I hope you understand what I'm trying to tell you, I sometimes suck at putting my thoughts into words and it's even more complicated in English.
sherril chapter 16 . 4/29/2010
Time for comic relief... nice. :)

Just to be plunged into cold water right afterwards. I've never really thought about the battle with Azul, but it really seems that somebody would get hurt... Fighting Azul alone seems like a suicide mission, though.

Maybe Emily has told Derik that he would be alright. I've been theorizing about a kind of stable timeloop thing. The story of Dirge has long been written and is known to both Tory and Derik. So far nothing in the main storyline has changed, despite Tory trying to change things (saving Shalua). So what if the storyline can't change, no matter what they do? It could mean that the one who fights Azul won't die, but it could also mean that only Vincent can defeat Azul. So if the people behind Gemini know that the story can't change, they could tell Derik that he would be alright...

But maybe that's just too weird.
sherril chapter 15 . 4/29/2010
The fight with Rosso could have been longer. It seems like they defeated her in just a few moments, which doesn't seem right. She's a Tsviet, a skilled fighter, it just seems unlikely that she would go down in such a short time.

I'm also wondering why you let her die by being shot, and not by killing herself like in the game. Is there any deeper reason to it?

I can imagine that it has to do with Tory's ethical dilemma. Most people would feel pity for people like Rosso and wouldn't feel good about killing her, despite a sense of necessity. Which makes me wonder... don't they have any kind of prisons? I find the concept of killing criminals objectionable, even more so when said criminals have backstories like the Tviets. It's really no wonder that Tory feels so bad about killing. Our understanding of moral just doesn't mix well with video game moral.

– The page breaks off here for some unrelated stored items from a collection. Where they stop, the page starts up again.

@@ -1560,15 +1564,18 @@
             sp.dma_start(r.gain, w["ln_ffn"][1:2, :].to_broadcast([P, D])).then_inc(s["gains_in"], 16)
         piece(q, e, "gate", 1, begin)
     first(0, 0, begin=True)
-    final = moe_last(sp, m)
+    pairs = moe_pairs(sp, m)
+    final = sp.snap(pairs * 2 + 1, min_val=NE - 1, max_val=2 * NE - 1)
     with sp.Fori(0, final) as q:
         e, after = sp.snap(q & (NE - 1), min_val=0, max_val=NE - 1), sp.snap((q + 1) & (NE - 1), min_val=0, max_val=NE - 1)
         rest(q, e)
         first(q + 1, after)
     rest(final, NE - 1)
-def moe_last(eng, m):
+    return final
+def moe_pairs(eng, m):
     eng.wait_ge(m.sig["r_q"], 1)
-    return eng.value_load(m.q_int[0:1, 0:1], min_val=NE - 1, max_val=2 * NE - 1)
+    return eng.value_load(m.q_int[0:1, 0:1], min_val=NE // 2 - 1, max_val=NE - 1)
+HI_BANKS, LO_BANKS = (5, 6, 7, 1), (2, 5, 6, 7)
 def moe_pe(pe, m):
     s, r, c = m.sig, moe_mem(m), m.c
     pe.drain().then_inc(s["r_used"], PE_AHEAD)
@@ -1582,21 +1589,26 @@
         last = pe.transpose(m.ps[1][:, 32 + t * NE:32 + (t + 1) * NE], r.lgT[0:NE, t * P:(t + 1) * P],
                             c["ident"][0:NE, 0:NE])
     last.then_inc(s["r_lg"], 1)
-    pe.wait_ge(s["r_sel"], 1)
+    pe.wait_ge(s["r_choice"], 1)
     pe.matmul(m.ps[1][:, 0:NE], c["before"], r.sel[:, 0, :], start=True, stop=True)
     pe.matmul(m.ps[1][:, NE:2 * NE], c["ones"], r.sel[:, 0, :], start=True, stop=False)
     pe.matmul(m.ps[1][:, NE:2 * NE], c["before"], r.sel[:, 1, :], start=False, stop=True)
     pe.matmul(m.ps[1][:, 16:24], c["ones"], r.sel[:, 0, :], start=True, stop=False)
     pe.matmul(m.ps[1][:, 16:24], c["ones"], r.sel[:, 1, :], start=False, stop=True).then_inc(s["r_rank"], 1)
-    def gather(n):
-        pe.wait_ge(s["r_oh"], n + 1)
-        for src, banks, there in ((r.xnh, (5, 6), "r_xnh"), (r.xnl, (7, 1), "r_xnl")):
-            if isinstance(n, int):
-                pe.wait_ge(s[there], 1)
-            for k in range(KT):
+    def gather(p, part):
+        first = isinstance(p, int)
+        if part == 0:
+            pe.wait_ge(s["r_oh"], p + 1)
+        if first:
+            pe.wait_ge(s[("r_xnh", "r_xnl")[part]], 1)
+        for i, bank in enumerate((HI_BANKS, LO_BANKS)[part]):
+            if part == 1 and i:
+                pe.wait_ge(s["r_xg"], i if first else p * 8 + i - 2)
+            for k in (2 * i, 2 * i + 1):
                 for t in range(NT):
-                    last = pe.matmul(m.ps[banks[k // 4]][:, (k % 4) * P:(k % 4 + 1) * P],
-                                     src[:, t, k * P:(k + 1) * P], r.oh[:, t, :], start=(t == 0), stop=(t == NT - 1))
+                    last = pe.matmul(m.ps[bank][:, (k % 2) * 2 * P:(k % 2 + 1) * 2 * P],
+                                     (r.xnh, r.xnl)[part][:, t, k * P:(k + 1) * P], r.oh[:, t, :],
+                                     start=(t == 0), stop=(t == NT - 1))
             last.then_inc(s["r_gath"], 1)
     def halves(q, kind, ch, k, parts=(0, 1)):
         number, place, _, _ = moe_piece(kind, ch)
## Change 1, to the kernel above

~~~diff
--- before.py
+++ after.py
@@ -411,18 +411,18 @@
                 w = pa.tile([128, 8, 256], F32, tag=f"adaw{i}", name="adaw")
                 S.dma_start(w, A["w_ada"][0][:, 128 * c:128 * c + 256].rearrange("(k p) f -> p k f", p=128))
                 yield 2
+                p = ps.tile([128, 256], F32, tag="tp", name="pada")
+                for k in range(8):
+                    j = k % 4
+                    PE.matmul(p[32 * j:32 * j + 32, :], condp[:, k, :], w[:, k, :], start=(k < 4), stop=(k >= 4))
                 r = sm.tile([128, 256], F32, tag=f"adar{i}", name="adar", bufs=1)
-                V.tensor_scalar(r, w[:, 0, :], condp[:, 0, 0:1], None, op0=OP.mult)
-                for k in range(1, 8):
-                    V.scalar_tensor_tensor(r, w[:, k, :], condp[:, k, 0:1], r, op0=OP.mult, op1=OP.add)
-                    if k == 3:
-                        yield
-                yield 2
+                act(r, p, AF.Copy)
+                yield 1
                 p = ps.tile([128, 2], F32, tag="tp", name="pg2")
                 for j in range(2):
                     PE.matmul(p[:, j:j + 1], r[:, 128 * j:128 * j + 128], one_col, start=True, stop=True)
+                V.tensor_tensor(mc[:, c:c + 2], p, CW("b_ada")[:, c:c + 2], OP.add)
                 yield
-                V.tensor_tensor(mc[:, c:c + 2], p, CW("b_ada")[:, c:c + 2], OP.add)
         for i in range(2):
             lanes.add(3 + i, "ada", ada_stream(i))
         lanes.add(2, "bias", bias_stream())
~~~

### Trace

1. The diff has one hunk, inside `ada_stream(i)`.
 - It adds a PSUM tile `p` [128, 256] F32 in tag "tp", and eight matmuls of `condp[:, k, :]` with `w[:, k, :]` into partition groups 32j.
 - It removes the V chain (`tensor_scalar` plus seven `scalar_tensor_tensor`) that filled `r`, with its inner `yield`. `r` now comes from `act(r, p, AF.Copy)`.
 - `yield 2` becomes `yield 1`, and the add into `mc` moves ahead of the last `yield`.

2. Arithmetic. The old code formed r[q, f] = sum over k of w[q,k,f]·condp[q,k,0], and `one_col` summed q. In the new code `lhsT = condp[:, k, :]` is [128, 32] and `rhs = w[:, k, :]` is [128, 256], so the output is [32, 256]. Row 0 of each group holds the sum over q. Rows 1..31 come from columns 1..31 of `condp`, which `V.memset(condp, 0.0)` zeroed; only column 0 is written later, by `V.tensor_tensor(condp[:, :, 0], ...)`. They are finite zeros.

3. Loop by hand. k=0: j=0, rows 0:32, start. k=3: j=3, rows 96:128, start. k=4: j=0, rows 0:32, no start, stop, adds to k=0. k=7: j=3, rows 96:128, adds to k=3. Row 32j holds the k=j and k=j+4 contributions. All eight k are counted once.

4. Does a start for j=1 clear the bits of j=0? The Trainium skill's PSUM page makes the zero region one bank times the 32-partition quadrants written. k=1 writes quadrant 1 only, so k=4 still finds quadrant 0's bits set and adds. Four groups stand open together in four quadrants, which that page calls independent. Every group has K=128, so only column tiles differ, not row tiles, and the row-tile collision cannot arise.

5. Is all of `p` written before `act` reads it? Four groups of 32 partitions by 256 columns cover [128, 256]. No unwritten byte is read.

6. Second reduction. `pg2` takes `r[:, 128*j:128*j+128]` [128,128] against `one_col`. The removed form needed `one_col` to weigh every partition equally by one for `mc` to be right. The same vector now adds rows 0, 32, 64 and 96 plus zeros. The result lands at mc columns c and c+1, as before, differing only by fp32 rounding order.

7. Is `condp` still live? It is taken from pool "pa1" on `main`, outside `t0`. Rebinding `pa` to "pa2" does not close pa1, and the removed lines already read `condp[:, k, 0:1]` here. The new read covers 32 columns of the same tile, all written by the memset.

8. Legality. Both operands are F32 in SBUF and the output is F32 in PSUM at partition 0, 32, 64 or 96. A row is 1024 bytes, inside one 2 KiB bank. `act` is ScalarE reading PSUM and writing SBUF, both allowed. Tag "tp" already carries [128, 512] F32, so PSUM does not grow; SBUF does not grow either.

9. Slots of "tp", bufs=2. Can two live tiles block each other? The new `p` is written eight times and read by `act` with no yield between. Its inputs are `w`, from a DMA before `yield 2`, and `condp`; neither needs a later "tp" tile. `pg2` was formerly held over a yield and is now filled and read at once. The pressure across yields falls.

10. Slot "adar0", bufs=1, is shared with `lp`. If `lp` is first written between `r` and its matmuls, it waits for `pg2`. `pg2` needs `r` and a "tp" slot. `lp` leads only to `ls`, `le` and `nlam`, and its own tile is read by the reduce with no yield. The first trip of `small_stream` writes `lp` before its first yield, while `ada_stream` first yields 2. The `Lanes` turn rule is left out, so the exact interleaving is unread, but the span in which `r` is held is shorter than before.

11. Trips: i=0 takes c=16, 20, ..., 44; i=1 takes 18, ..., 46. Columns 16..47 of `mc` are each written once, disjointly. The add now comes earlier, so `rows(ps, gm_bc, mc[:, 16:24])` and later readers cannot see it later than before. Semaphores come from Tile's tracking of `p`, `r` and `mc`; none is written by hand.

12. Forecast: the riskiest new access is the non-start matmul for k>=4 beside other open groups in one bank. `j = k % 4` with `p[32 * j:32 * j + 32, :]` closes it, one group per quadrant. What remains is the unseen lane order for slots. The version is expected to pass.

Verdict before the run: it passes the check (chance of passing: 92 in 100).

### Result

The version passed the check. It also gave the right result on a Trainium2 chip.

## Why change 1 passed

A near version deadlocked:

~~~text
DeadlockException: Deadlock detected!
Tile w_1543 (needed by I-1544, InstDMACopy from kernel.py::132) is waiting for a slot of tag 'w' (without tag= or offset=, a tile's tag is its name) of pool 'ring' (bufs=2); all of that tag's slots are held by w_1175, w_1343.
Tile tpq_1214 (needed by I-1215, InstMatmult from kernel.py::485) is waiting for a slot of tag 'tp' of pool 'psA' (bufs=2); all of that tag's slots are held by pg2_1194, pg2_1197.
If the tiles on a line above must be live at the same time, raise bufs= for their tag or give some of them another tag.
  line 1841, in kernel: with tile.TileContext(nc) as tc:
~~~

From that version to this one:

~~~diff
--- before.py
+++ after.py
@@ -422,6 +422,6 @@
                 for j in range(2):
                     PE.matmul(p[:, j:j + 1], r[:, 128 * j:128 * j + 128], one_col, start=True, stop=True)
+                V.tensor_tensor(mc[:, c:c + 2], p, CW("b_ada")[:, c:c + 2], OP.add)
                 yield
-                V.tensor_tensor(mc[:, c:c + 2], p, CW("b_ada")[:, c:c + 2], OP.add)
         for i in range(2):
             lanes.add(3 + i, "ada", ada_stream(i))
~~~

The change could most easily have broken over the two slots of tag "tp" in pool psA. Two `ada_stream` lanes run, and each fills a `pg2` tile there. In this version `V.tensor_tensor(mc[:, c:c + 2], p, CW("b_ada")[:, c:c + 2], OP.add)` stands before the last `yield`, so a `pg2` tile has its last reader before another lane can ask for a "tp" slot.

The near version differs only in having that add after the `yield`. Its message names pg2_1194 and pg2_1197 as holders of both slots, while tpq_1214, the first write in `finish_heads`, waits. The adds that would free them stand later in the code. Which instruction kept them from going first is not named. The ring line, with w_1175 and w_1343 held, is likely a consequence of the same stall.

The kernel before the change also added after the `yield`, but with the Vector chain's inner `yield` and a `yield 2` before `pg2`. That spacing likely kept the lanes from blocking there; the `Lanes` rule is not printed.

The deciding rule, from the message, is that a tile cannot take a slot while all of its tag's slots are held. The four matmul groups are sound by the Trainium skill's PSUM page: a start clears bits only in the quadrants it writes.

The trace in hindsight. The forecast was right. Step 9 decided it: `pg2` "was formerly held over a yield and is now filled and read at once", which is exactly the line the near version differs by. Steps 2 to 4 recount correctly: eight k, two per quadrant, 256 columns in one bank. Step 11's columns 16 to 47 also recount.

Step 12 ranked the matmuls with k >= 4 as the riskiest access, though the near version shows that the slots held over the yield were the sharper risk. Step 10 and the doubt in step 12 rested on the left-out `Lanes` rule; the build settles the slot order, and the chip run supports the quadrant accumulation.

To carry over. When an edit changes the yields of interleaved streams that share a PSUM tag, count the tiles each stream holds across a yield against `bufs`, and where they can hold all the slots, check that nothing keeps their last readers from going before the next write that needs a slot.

And I found it highly interesting that Hunter gave the materia to Tory. So he actually seems to care whether or not his "subjects" die (or I'm just over-interpreting again).
sherril chapter 14 . 4/29/2010
It is somehow strange and unsettling that Adam and therefore probably all people behind Gemini know about Crystal. I don't know if it is important, but until now Crystal seemed more like an imaginary (or maybe even real) friend. If Adam knows about her she can't be imaginary... besides, the comment itself is very cryptic and Adam seems to know more about Crystal.

Concerning the meeting... This part seems a bit strange to me.

[...] "Of course."

Okay, so I flinched and squeaked [...]

The … probably mean that you left out the scene with the earth and the universe and Omega and stuff. I think it might have been a good idea to mention it, because now there is a kind of gap in the flow of the story. It's just a bit confusing.
sherril chapter 13 . 4/29/2010
I think of all the action chapters so far I like this one the most. It has a certain kind of "flow" to it.

What I liked most was how Tory tried to protect Shelke and Shalua. It has to be hard to be stuck in a story you know by heart and not being able to change anything. Knowing that Shalua is going to be hurt and not being able to prevent it is probably worse than not knowing at all.
sherril chapter 12 . 4/25/2010
Interesting... I get the feeling that something really important has happened in this chapter. Tory's weapon finally gets a name that somehow connects it to Vincent's weapon. A strange charm appears out of nowhere. The people behind Gemini can apparently alter physical reality in the games.

And the charm itself... I'm overflowing with theories. It's a heart, so it has something to do with Tory's feelings. It's separated in two parts, one red and one blue with a black and a white wing respectively. I'd say that Tory's feelings are torn, but this isn't a romance fic, so I don't really have an idea.